Beth returned and stopped beside Drew. “He’s probably right. Some call him Hector Houdini Suarez. He’s escaped from some impossible situations.”
Hunter approached them. “Does somebody want to tell me what’s going on here? I see a dead man and a wounded man and—what happened to the guy on the ground?”
“Hector Suarez got away,” Beth said.
“What the—Suarez? The Del Rio Cartel? You sure?”
“I’m sure. He wants to kill me and would have if Drew hadn’t stopped him.” She put her hand on his shoulder.
That was the first thing he could remember Beth doing that wasn’t done in opposition or as an argument. Maybe Suarez’s pain was Drew’s gain.

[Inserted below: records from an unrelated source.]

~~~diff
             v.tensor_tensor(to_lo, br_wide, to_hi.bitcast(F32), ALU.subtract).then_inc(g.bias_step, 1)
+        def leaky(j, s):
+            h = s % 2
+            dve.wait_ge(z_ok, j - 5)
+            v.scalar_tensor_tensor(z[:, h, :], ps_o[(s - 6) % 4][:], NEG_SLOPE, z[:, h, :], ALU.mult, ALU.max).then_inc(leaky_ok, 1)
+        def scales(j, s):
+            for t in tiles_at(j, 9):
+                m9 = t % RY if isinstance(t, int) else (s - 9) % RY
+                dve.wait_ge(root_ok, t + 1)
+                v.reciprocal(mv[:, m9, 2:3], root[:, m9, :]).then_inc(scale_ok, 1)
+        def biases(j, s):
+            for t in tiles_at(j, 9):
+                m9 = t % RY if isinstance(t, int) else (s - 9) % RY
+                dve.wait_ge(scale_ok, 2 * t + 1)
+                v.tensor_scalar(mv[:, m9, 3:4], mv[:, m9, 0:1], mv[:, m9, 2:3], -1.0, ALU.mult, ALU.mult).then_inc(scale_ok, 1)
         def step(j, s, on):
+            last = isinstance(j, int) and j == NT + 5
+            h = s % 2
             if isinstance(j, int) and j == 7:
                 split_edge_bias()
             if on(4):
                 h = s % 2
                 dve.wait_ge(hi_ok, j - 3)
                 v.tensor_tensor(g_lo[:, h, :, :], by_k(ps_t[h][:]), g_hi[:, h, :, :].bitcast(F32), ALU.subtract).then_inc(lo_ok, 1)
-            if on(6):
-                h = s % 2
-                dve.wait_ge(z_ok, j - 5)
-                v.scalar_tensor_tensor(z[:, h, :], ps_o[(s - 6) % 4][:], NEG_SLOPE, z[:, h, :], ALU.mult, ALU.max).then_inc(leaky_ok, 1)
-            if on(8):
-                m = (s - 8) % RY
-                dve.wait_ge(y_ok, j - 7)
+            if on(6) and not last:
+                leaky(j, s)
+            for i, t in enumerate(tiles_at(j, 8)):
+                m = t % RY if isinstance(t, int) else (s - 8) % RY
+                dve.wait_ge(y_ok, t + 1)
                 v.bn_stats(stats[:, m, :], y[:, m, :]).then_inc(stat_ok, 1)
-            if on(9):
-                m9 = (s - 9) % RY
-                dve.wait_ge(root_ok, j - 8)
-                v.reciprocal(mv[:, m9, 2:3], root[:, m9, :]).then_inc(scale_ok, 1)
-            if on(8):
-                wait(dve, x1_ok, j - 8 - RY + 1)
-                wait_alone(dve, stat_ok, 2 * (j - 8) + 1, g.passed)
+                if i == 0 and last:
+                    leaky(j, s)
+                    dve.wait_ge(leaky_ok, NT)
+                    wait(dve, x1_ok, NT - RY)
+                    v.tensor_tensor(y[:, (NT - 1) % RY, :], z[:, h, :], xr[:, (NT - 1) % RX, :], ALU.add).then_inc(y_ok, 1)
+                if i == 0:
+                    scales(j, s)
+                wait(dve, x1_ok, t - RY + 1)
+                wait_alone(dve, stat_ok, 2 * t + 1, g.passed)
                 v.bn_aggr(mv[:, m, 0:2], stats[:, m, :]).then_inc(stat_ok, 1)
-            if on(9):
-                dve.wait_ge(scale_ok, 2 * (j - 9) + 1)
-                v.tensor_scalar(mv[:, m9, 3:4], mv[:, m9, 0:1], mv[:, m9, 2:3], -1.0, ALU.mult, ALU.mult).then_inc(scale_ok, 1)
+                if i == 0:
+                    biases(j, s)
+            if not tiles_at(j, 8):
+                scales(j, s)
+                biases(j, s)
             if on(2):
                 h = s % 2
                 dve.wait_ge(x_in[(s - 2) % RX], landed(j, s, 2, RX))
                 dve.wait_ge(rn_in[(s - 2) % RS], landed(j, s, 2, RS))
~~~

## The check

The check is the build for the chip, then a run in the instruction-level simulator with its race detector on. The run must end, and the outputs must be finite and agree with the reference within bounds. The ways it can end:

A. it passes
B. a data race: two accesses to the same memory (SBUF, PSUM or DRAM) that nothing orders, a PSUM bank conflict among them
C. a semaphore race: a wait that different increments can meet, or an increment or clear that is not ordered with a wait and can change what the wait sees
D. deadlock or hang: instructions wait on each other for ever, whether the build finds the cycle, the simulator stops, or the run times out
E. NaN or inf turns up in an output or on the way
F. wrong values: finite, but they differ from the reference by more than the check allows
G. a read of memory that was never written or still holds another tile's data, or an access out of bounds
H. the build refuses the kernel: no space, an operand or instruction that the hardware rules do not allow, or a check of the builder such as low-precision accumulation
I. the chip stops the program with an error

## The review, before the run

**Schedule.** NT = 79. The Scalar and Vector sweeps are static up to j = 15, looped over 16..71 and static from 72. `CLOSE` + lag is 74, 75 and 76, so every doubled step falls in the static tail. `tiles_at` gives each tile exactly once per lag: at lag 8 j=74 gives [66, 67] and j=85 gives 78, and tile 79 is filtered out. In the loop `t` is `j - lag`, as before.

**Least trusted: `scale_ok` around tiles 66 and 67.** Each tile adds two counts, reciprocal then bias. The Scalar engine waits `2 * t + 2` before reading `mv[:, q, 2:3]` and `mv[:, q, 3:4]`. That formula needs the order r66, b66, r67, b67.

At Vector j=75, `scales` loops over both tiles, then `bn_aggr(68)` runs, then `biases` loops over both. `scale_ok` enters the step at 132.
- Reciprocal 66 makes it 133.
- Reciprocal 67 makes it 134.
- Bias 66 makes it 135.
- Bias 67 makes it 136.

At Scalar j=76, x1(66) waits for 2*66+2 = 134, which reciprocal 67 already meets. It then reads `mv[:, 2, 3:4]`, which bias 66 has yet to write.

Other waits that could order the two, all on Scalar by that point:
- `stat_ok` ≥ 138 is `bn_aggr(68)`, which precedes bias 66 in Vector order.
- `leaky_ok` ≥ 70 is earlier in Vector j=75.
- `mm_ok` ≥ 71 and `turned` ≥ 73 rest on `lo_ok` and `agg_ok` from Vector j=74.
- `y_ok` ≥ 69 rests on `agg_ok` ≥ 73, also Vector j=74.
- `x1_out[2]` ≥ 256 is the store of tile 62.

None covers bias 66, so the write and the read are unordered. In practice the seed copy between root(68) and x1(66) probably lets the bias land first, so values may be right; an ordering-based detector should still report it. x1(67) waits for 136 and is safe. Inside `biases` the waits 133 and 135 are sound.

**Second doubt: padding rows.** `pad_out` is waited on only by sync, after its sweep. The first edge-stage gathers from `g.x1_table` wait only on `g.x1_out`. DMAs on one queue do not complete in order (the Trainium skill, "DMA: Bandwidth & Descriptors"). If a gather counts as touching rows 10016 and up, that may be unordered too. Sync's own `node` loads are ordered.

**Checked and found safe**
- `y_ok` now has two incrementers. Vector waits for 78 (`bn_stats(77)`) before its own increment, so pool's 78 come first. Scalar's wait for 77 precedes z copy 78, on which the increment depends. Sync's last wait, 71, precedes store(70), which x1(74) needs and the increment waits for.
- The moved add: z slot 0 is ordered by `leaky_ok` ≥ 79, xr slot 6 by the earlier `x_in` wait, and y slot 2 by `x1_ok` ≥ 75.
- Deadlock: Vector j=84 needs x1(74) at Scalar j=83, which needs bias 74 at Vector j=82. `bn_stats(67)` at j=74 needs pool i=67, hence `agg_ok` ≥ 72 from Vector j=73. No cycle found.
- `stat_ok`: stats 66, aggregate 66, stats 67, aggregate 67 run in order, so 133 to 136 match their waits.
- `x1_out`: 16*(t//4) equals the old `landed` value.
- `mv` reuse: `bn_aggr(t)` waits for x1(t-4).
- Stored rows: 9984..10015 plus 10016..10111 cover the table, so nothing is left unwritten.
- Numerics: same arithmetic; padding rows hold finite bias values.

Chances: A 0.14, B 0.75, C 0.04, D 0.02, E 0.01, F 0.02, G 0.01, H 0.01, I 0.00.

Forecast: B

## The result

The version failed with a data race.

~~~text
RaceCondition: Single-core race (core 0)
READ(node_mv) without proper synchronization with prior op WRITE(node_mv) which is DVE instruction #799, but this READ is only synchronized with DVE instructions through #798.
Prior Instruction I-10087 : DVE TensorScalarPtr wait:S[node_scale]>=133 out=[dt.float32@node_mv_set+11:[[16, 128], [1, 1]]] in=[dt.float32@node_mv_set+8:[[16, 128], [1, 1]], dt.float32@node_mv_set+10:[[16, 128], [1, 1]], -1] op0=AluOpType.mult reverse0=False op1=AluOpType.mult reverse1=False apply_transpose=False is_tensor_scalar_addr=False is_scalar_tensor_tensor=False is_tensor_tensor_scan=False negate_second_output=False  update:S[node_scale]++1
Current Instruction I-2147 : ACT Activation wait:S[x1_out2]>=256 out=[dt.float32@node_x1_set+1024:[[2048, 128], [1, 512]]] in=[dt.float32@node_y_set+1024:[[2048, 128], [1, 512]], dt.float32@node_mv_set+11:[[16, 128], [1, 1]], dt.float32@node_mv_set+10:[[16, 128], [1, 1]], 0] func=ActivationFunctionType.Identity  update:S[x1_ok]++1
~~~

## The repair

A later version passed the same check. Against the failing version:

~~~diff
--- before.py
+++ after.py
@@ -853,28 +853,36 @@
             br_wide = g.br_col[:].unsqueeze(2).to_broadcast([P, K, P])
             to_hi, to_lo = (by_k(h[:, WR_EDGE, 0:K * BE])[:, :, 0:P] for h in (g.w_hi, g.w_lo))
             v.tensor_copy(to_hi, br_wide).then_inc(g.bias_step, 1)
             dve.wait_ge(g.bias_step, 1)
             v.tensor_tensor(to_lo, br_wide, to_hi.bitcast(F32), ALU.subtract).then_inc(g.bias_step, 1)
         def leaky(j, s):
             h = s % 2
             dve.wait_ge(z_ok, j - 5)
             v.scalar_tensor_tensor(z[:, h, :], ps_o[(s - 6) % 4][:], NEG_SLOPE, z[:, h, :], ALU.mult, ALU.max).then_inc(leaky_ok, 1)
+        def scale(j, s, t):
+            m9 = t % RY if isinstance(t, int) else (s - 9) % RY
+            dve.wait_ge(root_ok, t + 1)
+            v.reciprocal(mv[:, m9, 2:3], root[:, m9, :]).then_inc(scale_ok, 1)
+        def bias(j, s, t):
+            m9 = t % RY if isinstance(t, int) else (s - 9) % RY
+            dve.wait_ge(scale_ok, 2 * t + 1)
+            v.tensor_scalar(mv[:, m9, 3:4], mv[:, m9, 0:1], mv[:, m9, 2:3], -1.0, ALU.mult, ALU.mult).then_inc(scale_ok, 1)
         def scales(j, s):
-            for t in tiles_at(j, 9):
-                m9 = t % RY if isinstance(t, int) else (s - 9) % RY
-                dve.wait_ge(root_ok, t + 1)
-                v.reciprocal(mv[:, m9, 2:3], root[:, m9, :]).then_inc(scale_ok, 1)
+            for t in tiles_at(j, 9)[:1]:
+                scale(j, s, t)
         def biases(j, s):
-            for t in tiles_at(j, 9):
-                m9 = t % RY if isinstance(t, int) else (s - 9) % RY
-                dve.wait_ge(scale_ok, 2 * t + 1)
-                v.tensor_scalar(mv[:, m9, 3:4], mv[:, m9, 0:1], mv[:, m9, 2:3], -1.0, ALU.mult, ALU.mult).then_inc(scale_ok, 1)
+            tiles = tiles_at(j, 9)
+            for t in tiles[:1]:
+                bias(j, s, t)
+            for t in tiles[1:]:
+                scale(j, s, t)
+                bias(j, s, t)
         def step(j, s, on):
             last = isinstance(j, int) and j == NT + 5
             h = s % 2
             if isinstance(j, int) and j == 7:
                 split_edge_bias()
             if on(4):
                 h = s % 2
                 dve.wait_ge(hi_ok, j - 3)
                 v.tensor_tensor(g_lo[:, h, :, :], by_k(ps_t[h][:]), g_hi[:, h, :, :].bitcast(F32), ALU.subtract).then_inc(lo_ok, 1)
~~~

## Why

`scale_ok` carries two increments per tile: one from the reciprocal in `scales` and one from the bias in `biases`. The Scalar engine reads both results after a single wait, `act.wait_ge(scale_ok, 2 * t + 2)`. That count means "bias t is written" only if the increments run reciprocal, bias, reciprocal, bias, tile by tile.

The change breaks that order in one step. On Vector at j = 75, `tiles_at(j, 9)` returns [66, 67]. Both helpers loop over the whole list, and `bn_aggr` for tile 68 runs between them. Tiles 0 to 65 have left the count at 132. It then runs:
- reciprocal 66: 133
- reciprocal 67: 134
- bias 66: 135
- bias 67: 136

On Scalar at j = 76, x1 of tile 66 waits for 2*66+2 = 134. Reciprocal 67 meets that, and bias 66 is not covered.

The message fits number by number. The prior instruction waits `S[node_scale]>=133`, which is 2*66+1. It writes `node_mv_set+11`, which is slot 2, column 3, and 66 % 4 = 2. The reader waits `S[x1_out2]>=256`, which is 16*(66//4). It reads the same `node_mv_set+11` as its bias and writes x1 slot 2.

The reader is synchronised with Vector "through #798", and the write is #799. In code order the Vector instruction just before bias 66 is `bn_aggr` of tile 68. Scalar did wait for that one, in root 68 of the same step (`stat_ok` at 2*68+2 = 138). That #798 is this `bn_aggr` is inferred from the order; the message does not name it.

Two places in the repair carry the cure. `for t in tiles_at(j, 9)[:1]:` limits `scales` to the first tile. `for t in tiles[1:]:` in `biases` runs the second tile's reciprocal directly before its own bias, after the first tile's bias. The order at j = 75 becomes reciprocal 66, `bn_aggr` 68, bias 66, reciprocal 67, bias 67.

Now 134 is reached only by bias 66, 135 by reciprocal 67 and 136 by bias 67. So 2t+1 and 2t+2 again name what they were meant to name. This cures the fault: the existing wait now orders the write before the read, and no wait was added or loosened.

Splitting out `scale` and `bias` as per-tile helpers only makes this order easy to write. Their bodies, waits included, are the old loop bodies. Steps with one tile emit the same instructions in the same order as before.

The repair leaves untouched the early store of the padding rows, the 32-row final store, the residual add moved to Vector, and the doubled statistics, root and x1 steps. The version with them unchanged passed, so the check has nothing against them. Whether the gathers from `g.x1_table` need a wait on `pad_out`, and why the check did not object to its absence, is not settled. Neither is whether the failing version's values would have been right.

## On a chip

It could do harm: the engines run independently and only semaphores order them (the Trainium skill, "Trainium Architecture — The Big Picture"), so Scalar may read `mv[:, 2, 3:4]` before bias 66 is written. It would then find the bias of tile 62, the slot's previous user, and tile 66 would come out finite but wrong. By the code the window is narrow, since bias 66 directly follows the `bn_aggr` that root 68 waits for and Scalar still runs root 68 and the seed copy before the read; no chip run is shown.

He glanced at Beth then looked down at Ricardo. “Suarez hasn’t gotten away yet. I’m going down the river to see if I can spot where he comes up.”
Beth’s hand slipped down to his arm and gripped it with more strength than a woman should have. “Don’t go, Drew. There were two AK-47s in that water where he went in.”
“Beth, I blew out the guy’s knee. He’s not going far, and he couldn’t afford to stop and look for a gun in muddy water. We need to tie up Ricardo’s free hand and then get some pressure on that shoulder wound to stop the bleeding. Here.” He handed Beth his Governor. “Hold this on him and let Hunter do the binding. Ricardo may be hurting, but he’s still dangerous. If he tries anything, shoot him. Those three slugs and the ball bearings in the shotgun shells will put an end to anything he tries.”
Beth took the gun, looked at Hunter, then back at Drew. Her eyes softened to an expression warmer than any she had shown him since they met this morning.
Maybe she liked guns.
Maybe she likes you, dude.
He doubted that just like he doubted he would find Hector Suarez in this jaunt down the river.